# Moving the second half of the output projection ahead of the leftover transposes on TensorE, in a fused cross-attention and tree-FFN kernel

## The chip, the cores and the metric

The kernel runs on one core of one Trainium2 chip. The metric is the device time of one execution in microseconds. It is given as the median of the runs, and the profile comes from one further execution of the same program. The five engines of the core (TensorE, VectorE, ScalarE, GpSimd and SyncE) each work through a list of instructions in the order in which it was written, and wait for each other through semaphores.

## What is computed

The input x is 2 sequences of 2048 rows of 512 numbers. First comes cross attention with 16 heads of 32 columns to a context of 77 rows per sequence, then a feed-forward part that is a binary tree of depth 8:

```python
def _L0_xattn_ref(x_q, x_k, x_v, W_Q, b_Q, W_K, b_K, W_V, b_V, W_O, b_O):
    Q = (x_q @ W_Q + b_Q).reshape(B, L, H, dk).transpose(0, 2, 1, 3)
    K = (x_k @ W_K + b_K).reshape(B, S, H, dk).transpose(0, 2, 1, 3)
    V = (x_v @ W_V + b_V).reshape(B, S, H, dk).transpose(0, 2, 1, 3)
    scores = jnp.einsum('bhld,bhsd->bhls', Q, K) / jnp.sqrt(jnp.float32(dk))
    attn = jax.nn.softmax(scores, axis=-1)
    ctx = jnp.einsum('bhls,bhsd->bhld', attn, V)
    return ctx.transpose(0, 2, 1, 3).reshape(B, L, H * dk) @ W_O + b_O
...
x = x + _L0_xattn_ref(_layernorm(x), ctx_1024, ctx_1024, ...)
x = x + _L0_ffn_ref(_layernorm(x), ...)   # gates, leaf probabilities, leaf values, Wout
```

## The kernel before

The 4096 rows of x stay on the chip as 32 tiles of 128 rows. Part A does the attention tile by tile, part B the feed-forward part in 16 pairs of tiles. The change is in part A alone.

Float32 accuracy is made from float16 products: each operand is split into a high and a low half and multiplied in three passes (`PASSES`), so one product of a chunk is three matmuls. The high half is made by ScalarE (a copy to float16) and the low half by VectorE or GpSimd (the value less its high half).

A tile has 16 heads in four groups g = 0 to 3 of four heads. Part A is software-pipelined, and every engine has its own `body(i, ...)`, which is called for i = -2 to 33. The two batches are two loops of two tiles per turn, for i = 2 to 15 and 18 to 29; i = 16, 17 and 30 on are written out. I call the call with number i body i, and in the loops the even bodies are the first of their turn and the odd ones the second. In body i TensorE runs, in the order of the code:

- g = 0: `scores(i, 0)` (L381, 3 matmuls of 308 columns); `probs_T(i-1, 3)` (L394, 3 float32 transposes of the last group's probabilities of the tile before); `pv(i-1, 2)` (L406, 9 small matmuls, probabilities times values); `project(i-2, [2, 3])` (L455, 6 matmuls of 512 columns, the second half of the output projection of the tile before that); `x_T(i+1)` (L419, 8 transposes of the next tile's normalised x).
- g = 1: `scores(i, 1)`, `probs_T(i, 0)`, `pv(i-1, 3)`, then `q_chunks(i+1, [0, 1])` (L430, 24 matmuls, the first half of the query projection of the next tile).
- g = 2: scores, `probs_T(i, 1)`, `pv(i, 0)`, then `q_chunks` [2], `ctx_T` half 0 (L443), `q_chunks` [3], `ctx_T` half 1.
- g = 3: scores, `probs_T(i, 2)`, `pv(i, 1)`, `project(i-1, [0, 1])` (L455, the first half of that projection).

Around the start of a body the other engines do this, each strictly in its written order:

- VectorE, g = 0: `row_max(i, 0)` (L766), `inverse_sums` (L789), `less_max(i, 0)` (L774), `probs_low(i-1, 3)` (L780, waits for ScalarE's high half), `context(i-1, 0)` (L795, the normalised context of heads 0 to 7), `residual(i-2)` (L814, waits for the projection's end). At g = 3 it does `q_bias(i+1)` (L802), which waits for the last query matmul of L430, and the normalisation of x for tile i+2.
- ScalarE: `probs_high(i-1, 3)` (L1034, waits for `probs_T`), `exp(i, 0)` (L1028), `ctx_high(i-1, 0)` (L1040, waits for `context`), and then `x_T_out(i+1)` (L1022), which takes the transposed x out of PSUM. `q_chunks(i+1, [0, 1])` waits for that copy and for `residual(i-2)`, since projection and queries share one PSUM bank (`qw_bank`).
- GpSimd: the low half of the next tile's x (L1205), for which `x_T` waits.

PROBLEM DESCRIPTION: Everything in the listing above should be repeated exactly.

REPLY:
# Moving the second half of the output projection ahead of the leftover transposes on TensorE, in a fused cross-attention and tree-FFN kernel

## The chip, the cores and the metric

The kernel runs on one core of one Trainium2 chip. The metric is the device time of one execution in microseconds. It is given as the median of the runs, and the profile comes from one further execution of the same program. The five engines of the core (TensorE, VectorE, ScalarE, GpSimd and SyncE) each work through a list of instructions in the order in which it was written, and wait for each other through semaphores.

## What is computed

The input x is 2 sequences of 2048 rows of 512 numbers. First comes cross attention with 16 heads of 32 columns to a context of 77 rows per sequence, then a feed-forward part that is a binary tree of depth 8:

```python
def _L0_xattn_ref(x_q, x_k, x_v, W_Q, b_Q, W_K, b_K, W_V, b_V, W_O, b_O):
    Q = (x_q @ W_Q + b_Q).reshape(B, L, H, dk).transpose(0, 2, 1, 3)
    K = (x_k @ W_K + b_K).reshape(B, S, H, dk).transpose(0, 2, 1, 3)
    V = (x_v @ W_V + b_V).reshape(B, S, H, dk).transpose(0, 2, 1, 3)
    scores = jnp.einsum('bhld,bhsd->bhls', Q, K) / jnp.sqrt(jnp.float32(dk))
    attn = jax.nn.softmax(scores, axis=-1)
    ctx = jnp.einsum('bhls,bhsd->bhld', attn, V)
    return ctx.transpose(0, 2, 1, 3).reshape(B, L, H * dk) @ W_O + b_O
...
x = x + _L0_xattn_ref(_layernorm(x), ctx_1024, ctx_1024, ...)
x = x + _L0_ffn_ref(_layernorm(x), ...)   # gates, leaf probabilities, leaf values, Wout
```

## The kernel before

The 4096 rows of x stay on the chip as 32 tiles of 128 rows. Part A does the attention tile by tile, part B the feed-forward part in 16 pairs of tiles. The change is in part A alone.

Float32 accuracy is made from float16 products: each operand is split into a high and a low half and multiplied in three passes (`PASSES`), so one product of a chunk is three matmuls. The high half is made by ScalarE (a copy to float16) and the low half by VectorE or GpSimd (the value less its high half).

A tile has 16 heads in four groups g = 0 to 3 of four heads. Part A is software-pipelined, and every engine has its own `body(i, ...)`, which is called for i = -2 to 33. The two batches are two loops of two tiles per turn, for i = 2 to 15 and 18 to 29; i = 16, 17 and 30 on are written out. I call the call with number i body i, and in the loops the even bodies are the first of their turn and the odd ones the second. In body i TensorE runs, in the order of the code:

- g = 0: `scores(i, 0)` (L381, 3 matmuls of 308 columns); `probs_T(i-1, 3)` (L394, 3 float32 transposes of the last group's probabilities of the tile before); `pv(i-1, 2)` (L406, 9 small matmuls, probabilities times values); `project(i-2, [2, 3])` (L455, 6 matmuls of 512 columns, the second half of the output projection of the tile before that); `x_T(i+1)` (L419, 8 transposes of the next tile's normalised x).
- g = 1: `scores(i, 1)`, `probs_T(i, 0)`, `pv(i-1, 3)`, then `q_chunks(i+1, [0, 1])` (L430, 24 matmuls, the first half of the query projection of the next tile).
- g = 2: scores, `probs_T(i, 1)`, `pv(i, 0)`, then `q_chunks` [2], `ctx_T` half 0 (L443), `q_chunks` [3], `ctx_T` half 1.
- g = 3: scores, `probs_T(i, 2)`, `pv(i, 1)`, `project(i-1, [0, 1])` (L455, the first half of that projection).

Around the start of a body the other engines do this, each strictly in its written order:

- VectorE, g = 0: `row_max(i, 0)` (L766), `inverse_sums` (L789), `less_max(i, 0)` (L774), `probs_low(i-1, 3)` (L780, waits for ScalarE's high half), `context(i-1, 0)` (L795, the normalised context of heads 0 to 7), `residual(i-2)` (L814, waits for the projection's end). At g = 3 it does `q_bias(i+1)` (L802), which waits for the last query matmul of L430, and the normalisation of x for tile i+2.
- ScalarE: `probs_high(i-1, 3)` (L1034, waits for `probs_T`), `exp(i, 0)` (L1028), `ctx_high(i-1, 0)` (L1040, waits for `context`), and then `x_T_out(i+1)` (L1022), which takes the transposed x out of PSUM. `q_chunks(i+1, [0, 1])` waits for that copy and for `residual(i-2)`, since projection and queries share one PSUM bank (`qw_bank`).
- GpSimd: the low half of the next tile's x (L1205), for which `x_T` waits.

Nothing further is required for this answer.